Test it out to make sure I don't bankrupt the charity!
posted by TheOtherGuy at 1:36 AM on January 13, 2010


I used to work as a sysadmin for some bookies and surprisingly odds are not necessarily calculated strictly to a formula. there was a formula for working out odds, but it turned out not to be the case.

Bets can be worked out as a percentage (so probability (i.e. all the bets) adds up to 100% + margin is added on top) but this can't account for the spread of how money will be placed. On course book making, in particular functions as a market for risk: as more money is placed on a particular bet the bookies lower the odds in order to avoid having to pay out (and raise them on bets they aren't taking much money on) . I suspect some of the bigger bookmakers do it programatically but smaller bookmakers often follow the on course bookmakers and they do it on the fly as far as I could tell (it was a strange world, everything was done on handshakes for example).

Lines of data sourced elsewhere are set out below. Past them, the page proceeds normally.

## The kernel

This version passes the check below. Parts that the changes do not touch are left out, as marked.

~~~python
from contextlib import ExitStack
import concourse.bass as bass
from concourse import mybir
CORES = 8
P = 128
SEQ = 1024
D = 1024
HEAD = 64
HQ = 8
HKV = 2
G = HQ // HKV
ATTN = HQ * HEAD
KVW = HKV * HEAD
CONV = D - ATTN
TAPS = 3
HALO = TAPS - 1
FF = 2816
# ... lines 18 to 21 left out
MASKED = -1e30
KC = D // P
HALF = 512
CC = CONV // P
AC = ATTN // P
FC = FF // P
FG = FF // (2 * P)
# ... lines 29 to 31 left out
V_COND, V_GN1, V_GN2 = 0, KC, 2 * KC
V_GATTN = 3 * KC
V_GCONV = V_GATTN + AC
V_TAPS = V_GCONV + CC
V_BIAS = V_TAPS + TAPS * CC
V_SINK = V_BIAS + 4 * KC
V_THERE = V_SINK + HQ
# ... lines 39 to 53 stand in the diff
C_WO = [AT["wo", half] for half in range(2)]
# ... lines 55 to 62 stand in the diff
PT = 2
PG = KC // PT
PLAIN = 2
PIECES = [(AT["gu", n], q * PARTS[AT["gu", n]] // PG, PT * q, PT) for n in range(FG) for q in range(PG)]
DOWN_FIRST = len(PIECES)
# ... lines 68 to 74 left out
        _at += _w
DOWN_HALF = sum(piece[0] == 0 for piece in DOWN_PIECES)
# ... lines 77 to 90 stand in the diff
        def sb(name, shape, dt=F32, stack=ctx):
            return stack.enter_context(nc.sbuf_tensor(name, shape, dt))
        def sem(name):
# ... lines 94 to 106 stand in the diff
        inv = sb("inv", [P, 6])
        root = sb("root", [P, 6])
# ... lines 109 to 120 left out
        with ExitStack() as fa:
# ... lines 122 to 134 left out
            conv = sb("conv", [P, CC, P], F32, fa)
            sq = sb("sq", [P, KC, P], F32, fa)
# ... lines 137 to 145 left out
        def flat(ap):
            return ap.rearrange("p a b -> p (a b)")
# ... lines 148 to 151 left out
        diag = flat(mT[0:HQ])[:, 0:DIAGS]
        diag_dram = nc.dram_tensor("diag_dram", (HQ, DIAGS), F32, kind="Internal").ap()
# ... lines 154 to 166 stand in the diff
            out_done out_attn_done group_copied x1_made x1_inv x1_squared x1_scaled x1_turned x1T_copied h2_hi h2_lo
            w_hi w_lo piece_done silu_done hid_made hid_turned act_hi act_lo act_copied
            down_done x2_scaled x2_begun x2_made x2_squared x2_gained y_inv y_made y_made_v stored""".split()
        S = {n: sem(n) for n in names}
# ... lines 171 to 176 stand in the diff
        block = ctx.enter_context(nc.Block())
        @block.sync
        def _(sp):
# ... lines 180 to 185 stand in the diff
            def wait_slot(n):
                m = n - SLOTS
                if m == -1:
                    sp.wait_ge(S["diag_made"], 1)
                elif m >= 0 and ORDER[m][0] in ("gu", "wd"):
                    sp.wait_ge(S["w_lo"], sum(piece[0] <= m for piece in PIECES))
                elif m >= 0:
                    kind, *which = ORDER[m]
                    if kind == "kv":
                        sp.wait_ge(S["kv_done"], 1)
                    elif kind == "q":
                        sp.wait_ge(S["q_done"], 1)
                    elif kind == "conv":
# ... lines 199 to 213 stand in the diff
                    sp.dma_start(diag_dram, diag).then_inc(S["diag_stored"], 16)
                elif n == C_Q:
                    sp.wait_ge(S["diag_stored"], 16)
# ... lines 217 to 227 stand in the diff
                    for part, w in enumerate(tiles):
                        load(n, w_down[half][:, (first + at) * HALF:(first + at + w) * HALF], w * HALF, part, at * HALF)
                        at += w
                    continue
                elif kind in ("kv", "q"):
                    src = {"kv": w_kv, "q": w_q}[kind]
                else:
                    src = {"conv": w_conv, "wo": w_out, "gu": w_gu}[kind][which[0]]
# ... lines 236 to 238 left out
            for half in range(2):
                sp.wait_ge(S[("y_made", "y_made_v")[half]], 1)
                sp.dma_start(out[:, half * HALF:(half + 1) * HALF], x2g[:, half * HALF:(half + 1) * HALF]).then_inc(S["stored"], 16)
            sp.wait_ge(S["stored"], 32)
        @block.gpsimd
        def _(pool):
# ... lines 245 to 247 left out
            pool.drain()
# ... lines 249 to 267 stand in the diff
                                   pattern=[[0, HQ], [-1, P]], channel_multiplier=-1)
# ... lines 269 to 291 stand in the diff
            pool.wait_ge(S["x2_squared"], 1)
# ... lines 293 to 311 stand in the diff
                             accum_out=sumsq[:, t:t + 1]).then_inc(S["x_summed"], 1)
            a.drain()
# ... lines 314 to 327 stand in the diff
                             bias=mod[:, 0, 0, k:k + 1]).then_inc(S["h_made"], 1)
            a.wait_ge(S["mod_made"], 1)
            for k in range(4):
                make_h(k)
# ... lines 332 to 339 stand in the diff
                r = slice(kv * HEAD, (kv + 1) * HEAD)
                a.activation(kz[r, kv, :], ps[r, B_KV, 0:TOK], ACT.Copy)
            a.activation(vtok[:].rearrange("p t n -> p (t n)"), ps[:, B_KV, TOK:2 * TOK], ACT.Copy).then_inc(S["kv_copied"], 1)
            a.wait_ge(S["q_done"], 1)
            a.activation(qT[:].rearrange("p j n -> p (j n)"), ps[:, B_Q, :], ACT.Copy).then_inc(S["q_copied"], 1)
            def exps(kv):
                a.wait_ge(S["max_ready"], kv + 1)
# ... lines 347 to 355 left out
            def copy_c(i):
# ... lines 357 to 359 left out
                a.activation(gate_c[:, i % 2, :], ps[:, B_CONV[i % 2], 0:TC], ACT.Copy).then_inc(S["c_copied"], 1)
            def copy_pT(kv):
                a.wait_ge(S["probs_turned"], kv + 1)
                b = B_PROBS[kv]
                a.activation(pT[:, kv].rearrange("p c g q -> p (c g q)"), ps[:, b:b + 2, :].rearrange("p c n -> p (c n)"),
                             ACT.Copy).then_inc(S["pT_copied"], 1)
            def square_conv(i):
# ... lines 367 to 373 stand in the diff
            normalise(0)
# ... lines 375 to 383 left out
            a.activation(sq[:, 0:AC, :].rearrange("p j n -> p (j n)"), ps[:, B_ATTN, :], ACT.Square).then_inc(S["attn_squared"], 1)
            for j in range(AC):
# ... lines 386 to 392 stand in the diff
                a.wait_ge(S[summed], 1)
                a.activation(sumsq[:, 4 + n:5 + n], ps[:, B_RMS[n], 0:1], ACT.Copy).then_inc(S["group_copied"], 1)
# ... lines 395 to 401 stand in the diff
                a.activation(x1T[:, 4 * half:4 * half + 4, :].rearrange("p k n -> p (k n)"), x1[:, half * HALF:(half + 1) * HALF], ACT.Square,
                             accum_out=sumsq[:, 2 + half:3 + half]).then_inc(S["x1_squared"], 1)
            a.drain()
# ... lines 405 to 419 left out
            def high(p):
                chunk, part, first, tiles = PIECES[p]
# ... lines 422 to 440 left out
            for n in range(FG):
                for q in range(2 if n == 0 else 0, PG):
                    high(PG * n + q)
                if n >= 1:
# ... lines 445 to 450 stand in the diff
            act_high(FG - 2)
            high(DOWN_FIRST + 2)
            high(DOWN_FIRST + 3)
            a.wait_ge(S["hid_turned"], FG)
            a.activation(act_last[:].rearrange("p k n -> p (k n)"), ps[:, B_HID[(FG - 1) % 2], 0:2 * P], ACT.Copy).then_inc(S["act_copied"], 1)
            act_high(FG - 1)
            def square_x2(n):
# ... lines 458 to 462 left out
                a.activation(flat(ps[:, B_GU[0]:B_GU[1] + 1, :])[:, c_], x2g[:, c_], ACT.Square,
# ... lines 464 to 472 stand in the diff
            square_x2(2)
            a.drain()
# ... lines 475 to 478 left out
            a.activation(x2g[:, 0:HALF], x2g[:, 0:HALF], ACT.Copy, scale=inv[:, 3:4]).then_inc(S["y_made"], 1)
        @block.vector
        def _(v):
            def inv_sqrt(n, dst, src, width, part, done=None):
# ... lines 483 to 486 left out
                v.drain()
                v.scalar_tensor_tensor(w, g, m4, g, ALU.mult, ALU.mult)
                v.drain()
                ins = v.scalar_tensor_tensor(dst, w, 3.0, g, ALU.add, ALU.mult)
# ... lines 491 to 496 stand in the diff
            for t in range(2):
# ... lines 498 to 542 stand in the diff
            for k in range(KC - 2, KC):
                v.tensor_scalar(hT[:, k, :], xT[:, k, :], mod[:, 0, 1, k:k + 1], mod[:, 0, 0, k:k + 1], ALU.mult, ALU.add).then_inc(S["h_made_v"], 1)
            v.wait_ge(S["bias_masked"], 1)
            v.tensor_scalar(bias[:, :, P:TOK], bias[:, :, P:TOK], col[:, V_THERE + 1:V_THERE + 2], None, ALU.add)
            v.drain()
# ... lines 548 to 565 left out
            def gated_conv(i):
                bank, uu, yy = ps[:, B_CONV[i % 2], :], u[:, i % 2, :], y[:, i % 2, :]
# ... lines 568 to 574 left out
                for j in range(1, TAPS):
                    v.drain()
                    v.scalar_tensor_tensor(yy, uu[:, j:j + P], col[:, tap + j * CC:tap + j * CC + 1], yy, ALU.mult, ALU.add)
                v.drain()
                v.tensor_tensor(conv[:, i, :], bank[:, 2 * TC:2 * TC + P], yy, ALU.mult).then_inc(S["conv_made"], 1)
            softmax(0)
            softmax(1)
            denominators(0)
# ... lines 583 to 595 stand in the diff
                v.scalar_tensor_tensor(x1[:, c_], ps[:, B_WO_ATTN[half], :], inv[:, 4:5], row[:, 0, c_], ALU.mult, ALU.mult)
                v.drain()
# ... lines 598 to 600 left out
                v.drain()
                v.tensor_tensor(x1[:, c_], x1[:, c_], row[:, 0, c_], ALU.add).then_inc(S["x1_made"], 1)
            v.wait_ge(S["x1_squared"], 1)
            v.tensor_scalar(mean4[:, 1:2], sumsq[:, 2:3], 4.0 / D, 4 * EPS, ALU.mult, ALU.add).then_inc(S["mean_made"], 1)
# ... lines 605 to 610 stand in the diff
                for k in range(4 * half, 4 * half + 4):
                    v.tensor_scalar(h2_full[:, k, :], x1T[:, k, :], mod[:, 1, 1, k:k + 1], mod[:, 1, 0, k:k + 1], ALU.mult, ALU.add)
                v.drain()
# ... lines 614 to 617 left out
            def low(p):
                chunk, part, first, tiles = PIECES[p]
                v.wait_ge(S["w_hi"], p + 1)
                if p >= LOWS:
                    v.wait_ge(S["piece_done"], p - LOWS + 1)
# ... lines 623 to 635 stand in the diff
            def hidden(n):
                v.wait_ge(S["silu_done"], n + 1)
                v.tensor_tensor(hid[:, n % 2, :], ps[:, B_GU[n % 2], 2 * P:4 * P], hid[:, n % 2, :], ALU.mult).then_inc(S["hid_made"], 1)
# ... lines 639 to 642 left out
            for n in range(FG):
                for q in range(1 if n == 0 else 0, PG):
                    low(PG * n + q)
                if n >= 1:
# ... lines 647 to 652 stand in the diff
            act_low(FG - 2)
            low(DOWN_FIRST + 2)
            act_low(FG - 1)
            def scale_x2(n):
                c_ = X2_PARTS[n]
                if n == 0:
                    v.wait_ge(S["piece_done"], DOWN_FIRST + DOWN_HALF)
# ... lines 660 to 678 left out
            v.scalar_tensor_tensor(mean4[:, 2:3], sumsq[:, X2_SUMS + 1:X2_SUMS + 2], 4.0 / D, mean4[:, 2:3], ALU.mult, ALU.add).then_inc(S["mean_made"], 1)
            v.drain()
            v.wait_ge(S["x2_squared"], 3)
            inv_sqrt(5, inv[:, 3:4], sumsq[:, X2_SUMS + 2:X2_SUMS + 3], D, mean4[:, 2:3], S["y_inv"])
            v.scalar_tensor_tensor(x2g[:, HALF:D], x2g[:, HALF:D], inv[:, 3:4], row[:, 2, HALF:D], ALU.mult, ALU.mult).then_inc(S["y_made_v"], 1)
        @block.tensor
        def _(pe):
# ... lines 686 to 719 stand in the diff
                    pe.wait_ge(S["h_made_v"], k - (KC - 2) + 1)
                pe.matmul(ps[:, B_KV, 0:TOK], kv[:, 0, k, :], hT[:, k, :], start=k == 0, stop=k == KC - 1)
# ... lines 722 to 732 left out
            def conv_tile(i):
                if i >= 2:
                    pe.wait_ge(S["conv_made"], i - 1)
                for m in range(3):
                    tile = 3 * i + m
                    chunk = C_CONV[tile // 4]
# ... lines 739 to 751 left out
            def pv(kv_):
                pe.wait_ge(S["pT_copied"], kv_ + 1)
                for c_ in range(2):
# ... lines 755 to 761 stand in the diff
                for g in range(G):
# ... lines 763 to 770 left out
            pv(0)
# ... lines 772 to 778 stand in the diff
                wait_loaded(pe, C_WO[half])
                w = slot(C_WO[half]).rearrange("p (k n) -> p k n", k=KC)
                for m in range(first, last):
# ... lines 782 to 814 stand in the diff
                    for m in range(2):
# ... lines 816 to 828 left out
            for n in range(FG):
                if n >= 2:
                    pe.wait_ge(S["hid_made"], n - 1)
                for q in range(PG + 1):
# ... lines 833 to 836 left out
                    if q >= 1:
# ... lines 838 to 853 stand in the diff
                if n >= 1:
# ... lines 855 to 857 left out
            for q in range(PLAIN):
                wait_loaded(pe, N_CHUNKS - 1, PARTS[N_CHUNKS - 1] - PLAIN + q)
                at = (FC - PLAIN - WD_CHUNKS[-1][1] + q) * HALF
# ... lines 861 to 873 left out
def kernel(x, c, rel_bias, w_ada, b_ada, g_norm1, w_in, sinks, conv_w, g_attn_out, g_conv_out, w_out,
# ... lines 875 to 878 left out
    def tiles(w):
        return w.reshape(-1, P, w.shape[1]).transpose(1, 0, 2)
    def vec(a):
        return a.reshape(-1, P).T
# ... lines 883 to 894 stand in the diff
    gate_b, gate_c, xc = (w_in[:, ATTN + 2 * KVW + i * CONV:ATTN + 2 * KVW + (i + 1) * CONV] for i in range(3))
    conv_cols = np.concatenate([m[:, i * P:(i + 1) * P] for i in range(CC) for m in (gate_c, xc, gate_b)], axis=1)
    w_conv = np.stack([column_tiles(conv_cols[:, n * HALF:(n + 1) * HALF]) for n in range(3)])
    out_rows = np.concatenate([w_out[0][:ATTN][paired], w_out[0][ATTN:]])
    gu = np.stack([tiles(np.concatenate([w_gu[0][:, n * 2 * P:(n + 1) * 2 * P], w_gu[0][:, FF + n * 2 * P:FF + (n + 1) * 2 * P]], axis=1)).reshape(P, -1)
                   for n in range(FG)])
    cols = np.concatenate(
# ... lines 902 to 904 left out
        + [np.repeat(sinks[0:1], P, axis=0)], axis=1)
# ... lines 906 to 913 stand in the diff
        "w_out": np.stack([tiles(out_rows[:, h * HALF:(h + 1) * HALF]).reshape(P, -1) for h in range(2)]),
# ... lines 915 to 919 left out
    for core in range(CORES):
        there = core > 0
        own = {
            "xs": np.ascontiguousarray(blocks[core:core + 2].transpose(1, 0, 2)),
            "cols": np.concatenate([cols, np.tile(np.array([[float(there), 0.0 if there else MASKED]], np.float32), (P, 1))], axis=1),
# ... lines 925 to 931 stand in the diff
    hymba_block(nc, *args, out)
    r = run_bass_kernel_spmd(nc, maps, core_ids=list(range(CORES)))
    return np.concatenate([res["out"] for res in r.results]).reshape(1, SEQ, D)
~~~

In your case however you seem to want to take bets first then work out the odds. This is similar to a totalisators aka the tote also known as parimutual betting where odds change according to the amount wagered.

The calculation is relatively easy as long as you express bets as a decimal odds.

You can work out the decimal odds as (Total of all stake - your percentage) / stake for that outcome and payout = stake x decimal odds.

Say you have four pigs. Bets are as follows Pig A 5 favorites, Pig B 3 favorites, Pig C 2 favorites, Pig D 1 favorite(total stake is 10 favorites handily enough).


Pig A stake 5 decimal odds = (10-15%=8.5)/5 = 1.7
Pig B stake 3 decimal odds = (10-15%=8.5)/3 = 2.83
Pig C stake 2 decimal odds = (10-15%=8.5)/2 = 4.25
Pig D stake 1 decimal odds = (10-15%=8.5)/1 = 8.5


To convert to American (Moneyline) odds if its greater than 2.0 subtract 1 then multiply by 100, if its less than 2 then divide 100 by (odds minus) one and make it a negative number.

To convert to British (Fractional) Odds take away one (this represents the stake which is always returned with the bet) and convert the decimal to a fraction, in practice you are likely to end up with some odd fractions though.
posted by tallus at 1:45 AM on January 13, 2010


sorry i misunderstood.. now you can add each bet to the spreadsheet.. just put the name in the table to the right.

Copy the formula in column L for as long as you need. The table to the left will give you a live update of how much money you have, the NGO cut, and the payout. The table on the right will automatically calculate the payout if their bet is successful.

Only caveat.. if a person wants to place a bet on more than one pig, enter each bet on different lines.

else the payout calculation will stuff up!
posted by TheOtherGuy at 1:55 AM on January 13, 2010


Response by poster: thanks for the good inside info, tallus. i like understanding what's going on with the numbers. plus, that will be handy to converting to racing looking odds to make people feel like they're at a real race.

TheOtherGuy... the pig totaliser is AWESOME! i can't wait to see how this goes down, and to see if my little guys can even run.

Thanks much y'all.
posted by bryak at 5:53 AM on January 13, 2010


glad to help. Send me a mefi mail when the race has been run and won. would love to hear how it went. Any problems.. let me know.